Where were they last year at this time when the Donald disastrously anointed a 52-year Federal apparatchik, publicity-hound and scientific lightweight to be the Covid-czar? And then, they permitted him to host his own daily reality TV show which sparked the calamity of Lockdown Nation and impregnated the national psyche with unhinged hysteria about a respiratory virus that was not appreciably more virulent than many which had come before.

There were plenty of scientific voices at the time who said this was a giant folly, but even a brief acquaintance with the history of respiratory diseases and the principles of constitutional government was all that was required to deliver a loud, no!
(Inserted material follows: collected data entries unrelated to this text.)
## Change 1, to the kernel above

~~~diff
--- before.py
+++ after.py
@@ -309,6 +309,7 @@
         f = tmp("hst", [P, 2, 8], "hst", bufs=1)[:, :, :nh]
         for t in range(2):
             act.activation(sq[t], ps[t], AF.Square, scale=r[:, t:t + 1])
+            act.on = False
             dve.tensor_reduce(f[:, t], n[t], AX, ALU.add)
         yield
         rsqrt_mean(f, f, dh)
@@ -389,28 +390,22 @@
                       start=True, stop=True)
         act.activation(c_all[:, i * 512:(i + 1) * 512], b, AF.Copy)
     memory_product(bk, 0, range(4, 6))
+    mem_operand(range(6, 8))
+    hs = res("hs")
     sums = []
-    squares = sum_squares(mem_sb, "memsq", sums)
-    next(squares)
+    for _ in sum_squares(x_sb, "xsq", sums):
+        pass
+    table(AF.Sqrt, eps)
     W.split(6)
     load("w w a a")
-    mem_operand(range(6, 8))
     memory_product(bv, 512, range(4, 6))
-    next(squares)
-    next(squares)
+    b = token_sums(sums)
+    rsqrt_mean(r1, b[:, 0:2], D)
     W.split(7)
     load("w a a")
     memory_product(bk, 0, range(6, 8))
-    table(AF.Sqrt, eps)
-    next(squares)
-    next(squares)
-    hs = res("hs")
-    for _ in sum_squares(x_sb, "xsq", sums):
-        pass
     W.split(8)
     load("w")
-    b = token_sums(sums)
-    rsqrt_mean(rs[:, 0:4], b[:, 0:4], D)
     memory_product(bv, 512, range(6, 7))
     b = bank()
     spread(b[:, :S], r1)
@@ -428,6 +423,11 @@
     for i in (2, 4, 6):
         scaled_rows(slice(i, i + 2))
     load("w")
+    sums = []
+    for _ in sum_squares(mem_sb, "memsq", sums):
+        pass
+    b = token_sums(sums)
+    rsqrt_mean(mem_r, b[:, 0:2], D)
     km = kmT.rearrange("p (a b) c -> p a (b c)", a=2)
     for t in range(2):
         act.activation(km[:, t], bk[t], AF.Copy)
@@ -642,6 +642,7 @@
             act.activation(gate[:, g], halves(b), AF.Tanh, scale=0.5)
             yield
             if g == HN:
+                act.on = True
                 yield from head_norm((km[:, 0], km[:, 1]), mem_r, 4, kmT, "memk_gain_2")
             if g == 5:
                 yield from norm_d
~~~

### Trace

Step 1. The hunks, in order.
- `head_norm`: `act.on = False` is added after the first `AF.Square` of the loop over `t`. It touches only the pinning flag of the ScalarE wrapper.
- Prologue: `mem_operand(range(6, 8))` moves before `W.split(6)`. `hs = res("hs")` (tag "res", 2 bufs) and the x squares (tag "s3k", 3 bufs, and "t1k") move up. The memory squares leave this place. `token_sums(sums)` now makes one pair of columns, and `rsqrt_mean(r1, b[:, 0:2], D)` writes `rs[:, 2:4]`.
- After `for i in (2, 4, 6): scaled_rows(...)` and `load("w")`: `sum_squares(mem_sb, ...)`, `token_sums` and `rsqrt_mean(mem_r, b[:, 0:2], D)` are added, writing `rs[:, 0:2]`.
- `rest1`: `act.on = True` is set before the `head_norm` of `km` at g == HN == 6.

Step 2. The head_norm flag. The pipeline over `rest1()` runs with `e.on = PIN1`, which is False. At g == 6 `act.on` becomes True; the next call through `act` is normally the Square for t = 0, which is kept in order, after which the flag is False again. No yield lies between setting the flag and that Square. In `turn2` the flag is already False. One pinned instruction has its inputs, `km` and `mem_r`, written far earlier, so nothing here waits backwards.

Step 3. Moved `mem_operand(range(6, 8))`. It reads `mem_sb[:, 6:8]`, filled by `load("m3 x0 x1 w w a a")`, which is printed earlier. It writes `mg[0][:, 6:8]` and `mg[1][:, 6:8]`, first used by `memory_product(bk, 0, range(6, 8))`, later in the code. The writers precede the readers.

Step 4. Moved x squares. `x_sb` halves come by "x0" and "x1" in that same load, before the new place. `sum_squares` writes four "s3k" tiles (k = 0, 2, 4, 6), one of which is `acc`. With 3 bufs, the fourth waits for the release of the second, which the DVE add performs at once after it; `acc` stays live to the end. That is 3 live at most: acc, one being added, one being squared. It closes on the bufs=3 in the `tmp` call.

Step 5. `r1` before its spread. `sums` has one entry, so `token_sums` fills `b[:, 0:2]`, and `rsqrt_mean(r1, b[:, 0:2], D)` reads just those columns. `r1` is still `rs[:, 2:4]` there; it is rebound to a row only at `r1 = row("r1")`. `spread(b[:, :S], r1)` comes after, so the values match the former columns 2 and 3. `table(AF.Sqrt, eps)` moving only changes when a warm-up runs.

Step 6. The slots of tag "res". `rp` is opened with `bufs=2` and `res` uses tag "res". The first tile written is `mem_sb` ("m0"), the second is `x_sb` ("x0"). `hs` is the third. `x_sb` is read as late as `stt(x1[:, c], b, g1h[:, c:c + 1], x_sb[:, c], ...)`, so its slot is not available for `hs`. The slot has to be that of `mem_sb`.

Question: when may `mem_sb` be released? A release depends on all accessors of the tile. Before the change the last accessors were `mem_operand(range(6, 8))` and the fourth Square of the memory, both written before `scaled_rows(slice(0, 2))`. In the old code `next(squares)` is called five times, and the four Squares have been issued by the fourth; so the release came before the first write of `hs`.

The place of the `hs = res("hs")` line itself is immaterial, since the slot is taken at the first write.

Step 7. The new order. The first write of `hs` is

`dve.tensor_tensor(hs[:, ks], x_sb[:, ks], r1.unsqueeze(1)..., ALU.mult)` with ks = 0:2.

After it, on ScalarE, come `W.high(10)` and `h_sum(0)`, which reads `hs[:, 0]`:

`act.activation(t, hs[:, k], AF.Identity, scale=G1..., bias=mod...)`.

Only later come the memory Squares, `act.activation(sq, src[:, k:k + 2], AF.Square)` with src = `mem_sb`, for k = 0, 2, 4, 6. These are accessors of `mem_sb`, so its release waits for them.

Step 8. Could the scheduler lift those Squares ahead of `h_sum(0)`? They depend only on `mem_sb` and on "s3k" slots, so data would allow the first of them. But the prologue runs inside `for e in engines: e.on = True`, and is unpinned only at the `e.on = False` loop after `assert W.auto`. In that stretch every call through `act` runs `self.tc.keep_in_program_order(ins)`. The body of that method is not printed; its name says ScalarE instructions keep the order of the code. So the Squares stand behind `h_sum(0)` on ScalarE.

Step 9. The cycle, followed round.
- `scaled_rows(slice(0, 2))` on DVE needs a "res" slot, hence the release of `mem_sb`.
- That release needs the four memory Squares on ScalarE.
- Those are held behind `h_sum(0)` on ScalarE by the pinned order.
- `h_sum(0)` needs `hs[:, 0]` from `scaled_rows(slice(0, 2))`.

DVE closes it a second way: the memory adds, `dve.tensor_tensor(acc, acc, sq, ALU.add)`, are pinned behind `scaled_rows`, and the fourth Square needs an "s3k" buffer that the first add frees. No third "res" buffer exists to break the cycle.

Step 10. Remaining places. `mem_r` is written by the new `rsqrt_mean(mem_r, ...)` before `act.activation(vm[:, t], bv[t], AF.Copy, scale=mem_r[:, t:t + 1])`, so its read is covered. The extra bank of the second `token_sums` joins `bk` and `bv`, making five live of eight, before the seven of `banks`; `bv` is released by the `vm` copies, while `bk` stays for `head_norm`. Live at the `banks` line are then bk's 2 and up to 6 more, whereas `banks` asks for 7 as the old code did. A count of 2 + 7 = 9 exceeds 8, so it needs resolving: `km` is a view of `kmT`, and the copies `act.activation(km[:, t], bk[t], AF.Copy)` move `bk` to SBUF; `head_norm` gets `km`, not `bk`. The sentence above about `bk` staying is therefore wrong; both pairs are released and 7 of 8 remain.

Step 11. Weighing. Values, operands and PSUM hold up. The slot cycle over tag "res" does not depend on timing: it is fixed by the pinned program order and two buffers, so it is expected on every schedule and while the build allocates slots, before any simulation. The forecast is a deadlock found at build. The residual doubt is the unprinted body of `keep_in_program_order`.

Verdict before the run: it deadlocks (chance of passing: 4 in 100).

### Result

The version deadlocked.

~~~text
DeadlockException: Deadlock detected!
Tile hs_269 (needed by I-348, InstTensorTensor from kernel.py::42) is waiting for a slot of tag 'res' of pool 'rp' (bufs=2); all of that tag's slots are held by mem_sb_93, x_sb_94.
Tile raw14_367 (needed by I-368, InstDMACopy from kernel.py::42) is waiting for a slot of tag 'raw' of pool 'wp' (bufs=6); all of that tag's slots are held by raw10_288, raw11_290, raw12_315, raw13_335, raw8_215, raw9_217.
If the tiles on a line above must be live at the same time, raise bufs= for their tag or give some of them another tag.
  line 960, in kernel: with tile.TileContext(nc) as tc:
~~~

Senator Rand Paul was one of the few who did from the very beginning, and now that the data is in and the visible pandemic is fast fading, he has been fully vindicated. Indeed, we have rarely seen anything which more powerfully discredits the Covid-as-Black Plague Myth and the resulting depredations of the Virus Patrol than the chart below.
Click image for larger size.
It shows the age-adjusted death rate from all causes for the 120 year span since 1900. As such, it takes all the noise and misdirection out of the daily Covid counts blared across the screen by the cable TV chyrons, and actually embeds the matter in real science.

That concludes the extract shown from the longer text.